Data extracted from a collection
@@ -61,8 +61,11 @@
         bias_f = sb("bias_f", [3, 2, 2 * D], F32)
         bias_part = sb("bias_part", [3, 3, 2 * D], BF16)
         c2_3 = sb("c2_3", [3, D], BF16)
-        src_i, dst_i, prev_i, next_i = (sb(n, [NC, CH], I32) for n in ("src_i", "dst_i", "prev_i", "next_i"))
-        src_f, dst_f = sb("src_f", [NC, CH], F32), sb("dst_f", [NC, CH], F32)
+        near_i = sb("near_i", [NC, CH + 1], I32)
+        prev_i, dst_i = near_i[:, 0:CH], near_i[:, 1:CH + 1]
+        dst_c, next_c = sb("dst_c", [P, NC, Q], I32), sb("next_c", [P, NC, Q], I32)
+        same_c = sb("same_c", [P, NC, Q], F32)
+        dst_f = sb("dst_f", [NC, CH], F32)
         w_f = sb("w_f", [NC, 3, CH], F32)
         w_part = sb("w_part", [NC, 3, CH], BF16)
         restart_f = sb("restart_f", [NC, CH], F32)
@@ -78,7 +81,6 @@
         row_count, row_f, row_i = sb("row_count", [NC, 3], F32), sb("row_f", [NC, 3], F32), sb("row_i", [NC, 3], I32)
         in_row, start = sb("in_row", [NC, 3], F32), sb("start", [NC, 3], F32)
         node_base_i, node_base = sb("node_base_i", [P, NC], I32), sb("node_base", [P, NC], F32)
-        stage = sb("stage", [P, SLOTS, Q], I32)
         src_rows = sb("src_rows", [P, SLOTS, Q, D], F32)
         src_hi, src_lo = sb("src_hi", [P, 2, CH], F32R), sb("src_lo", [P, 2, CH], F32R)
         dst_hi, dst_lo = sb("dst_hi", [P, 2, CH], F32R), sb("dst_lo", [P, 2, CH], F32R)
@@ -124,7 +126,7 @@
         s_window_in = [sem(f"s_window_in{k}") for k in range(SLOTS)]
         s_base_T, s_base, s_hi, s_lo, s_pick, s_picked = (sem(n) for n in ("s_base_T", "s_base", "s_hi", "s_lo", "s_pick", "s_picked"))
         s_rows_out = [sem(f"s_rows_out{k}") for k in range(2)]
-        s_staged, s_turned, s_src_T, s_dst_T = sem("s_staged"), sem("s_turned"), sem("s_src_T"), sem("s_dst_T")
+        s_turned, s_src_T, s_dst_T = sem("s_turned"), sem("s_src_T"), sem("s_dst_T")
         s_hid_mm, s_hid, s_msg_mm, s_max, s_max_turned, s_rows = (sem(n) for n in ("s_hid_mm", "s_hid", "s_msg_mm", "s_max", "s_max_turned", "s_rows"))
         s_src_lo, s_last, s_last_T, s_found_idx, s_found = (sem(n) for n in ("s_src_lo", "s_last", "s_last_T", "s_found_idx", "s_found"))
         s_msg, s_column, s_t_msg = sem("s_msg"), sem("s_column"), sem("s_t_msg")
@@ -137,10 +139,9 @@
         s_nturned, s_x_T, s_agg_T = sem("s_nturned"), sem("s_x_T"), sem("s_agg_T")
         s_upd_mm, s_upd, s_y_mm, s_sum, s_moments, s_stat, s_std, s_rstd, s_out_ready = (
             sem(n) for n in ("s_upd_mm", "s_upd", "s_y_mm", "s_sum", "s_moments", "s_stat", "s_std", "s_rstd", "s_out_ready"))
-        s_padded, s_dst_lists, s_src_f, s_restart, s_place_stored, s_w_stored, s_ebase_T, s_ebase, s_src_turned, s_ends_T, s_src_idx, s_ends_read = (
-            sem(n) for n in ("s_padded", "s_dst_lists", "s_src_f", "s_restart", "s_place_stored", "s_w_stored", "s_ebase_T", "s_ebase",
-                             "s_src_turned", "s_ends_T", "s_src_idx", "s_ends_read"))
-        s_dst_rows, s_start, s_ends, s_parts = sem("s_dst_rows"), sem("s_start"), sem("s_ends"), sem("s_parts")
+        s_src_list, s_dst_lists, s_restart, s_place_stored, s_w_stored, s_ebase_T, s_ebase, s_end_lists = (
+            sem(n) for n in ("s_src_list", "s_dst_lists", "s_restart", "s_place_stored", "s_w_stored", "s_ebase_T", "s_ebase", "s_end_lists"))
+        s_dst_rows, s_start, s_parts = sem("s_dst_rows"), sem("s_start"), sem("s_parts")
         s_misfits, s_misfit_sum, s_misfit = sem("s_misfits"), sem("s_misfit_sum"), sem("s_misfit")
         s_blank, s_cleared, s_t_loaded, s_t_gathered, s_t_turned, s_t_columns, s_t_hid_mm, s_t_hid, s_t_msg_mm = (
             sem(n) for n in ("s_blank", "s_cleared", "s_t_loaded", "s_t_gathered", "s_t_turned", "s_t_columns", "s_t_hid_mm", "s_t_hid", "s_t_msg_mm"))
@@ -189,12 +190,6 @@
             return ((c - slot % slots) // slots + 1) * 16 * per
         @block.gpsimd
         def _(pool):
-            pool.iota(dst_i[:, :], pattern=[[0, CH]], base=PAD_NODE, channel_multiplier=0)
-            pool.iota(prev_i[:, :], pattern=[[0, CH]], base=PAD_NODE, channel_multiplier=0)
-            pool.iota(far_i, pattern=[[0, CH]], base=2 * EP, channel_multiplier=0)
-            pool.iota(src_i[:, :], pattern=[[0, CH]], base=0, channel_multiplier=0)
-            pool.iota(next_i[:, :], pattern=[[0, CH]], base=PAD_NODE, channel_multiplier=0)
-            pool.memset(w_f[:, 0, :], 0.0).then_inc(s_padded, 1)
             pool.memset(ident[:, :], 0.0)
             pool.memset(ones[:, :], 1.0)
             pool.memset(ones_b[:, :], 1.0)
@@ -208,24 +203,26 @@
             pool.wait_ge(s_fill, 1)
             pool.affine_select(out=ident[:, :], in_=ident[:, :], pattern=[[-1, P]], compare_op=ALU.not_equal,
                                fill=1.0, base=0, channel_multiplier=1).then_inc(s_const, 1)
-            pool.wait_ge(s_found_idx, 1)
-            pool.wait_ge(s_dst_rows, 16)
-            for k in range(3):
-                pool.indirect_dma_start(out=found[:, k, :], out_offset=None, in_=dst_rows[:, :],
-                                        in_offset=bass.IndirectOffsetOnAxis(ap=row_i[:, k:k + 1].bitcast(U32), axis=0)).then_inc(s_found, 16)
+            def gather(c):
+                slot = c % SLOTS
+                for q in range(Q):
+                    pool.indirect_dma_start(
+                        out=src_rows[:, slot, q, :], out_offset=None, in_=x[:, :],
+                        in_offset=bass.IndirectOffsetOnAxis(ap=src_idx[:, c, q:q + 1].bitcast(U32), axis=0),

Task description
Among the lines above, repeat exactly those from the line with "s_staged, s_turned, s_src_T, s_dst_T" to the line with "s_ends_T, s_src_idx, s_ends_read", counting both ends.

Reply to the task
-        s_staged, s_turned, s_src_T, s_dst_T = sem("s_staged"), sem("s_turned"), sem("s_src_T"), sem("s_dst_T")
+        s_turned, s_src_T, s_dst_T = sem("s_turned"), sem("s_src_T"), sem("s_dst_T")
         s_hid_mm, s_hid, s_msg_mm, s_max, s_max_turned, s_rows = (sem(n) for n in ("s_hid_mm", "s_hid", "s_msg_mm", "s_max", "s_max_turned", "s_rows"))
         s_src_lo, s_last, s_last_T, s_found_idx, s_found = (sem(n) for n in ("s_src_lo", "s_last", "s_last_T", "s_found_idx", "s_found"))
         s_msg, s_column, s_t_msg = sem("s_msg"), sem("s_column"), sem("s_t_msg")
@@ -137,10 +139,9 @@
         s_nturned, s_x_T, s_agg_T = sem("s_nturned"), sem("s_x_T"), sem("s_agg_T")
         s_upd_mm, s_upd, s_y_mm, s_sum, s_moments, s_stat, s_std, s_rstd, s_out_ready = (
             sem(n) for n in ("s_upd_mm", "s_upd", "s_y_mm", "s_sum", "s_moments", "s_stat", "s_std", "s_rstd", "s_out_ready"))
-        s_padded, s_dst_lists, s_src_f, s_restart, s_place_stored, s_w_stored, s_ebase_T, s_ebase, s_src_turned, s_ends_T, s_src_idx, s_ends_read = (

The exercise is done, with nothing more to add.